Uruguayan President José Mujica on Tuesday called on professors from the United States to teach in Uruguay and defended his country’s creation of a legal marijuana market. Speaking at American University to an audience comprised mainly of students, Mujica also shared his vision of a world that is becoming more globalized and bilingual.

Mujica, who arrived in Washington Monday and met with President Barack Obama at the White House, expressed concern that many Uruguayan students come to the United States every year to study, but many don’t return. “When our young people come here…they feel a strong cultural impact,” the president said. “So we lose them. They stay.” Mujica said he believes bringing professors to Uruguay might help solve the problem. “I believe it is basic to take and bring intelligence, to spread intelligence, but we also have something to offer and to give.” Uruguay can share its culture and way of life with people who come, Mujica said. “We want professors to come and get to know us. Not because we are better, we are not better, we are different.”

Mujica also shared with the audience his vision of the future and called for them to work to address its challenges. “I think we are coming into different times, tremendously different. The speed of communication, the degree of information. In the next 30 to 40 years, the world will be bilingual,” Mujica said. His remarks echoed comments he made Monday to Obama that even as more people are leaning English, Americans must learn Spanish. There is, however, an “increasing agenda of world problems that no one deals with, and we cannot even organize that agenda,” Mujica said. Even as problems such as climate change call for a coordinated global response, we think at a national level, he said. “We still do not have a system of international respect where we can tolerate one another. We are far from it. Work. You work for it, young people.”

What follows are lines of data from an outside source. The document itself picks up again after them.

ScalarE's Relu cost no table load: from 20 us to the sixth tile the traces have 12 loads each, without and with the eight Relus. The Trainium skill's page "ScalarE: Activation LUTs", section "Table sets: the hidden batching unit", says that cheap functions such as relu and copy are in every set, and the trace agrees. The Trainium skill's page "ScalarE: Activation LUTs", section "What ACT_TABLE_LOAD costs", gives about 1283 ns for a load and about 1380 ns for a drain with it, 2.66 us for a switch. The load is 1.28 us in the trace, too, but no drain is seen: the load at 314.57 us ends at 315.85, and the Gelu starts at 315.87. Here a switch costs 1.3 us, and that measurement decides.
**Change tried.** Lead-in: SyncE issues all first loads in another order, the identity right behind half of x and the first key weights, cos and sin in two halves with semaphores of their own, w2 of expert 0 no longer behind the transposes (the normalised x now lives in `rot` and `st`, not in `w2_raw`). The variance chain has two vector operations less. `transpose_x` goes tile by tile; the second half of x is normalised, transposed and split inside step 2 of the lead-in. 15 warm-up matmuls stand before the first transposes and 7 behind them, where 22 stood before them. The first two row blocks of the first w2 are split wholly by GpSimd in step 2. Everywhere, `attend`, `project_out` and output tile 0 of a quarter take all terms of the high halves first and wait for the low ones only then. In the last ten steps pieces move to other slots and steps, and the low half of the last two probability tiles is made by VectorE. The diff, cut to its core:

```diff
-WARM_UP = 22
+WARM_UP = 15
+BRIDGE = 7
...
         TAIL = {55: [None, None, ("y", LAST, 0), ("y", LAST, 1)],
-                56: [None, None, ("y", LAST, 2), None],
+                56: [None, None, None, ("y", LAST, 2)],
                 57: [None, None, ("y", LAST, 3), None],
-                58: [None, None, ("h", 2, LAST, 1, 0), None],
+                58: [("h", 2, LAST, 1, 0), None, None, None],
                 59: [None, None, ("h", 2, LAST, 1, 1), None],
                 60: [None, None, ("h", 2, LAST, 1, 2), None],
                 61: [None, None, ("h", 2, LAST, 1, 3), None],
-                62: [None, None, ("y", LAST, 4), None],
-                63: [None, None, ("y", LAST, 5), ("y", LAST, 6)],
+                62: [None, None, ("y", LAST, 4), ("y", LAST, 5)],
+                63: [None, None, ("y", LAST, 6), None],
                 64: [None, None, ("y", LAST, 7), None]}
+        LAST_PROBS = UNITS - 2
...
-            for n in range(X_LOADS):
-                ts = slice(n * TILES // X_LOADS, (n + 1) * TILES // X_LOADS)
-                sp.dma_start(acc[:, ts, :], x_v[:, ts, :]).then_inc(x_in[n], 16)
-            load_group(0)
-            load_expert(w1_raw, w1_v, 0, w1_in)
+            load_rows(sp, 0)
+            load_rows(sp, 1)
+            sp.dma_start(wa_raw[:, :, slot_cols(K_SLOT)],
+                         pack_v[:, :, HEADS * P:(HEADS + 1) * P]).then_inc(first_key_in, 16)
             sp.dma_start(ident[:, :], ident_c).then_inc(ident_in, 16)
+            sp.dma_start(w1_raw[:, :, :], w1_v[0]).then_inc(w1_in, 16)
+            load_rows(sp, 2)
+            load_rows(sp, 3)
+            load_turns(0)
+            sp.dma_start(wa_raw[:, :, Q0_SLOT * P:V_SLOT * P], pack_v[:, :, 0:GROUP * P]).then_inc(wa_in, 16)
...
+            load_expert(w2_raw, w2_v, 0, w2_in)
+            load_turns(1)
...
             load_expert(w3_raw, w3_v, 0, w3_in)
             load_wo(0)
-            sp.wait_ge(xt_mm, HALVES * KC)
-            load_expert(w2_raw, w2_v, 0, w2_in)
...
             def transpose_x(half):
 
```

Mujica also briefly touched on the issue of drugs. Drugs are an “economic power,” Mujica said, and there is a simple reason why drug trafficking exists—demand. The FARC in Colombia adapted to that reality, Mujica said, and that is why Uruguay’s recent legalization of marijuana focuses on regulating the cannabis market. Mujica said he is not recommending that people use drugs, but added he wants to take the market out of the hands of drug traffickers. Last week, he signed regulations for the legal cannabis market that allow Uruguayans to purchase up to 10 grams of marijuana per week at a price of approximately 90 cents per gram. Legal marijuana will be sold in pharmacies by the end of the year.

Prior to speaking at American University, Mujica met Tuesday with U.S. Secretary of State John Kerry for a discussion “focused on the ways we can expand our cooperation on trade, social inclusion, educational exchanges and global peace and security,” the State Department said in a statement. The department said it supports expanding a program to bring 30 Uruguayan teachers to the United States this year to live and work with U.S. teachers, and will continue supporting Uruguay’s National Agency for Research and Investigation’s incubator for entrepreneurs.

Mujica will be in Washington through Thursday. Today, he is scheduled to meet with officials of the Americas Society and speak to the World Bank.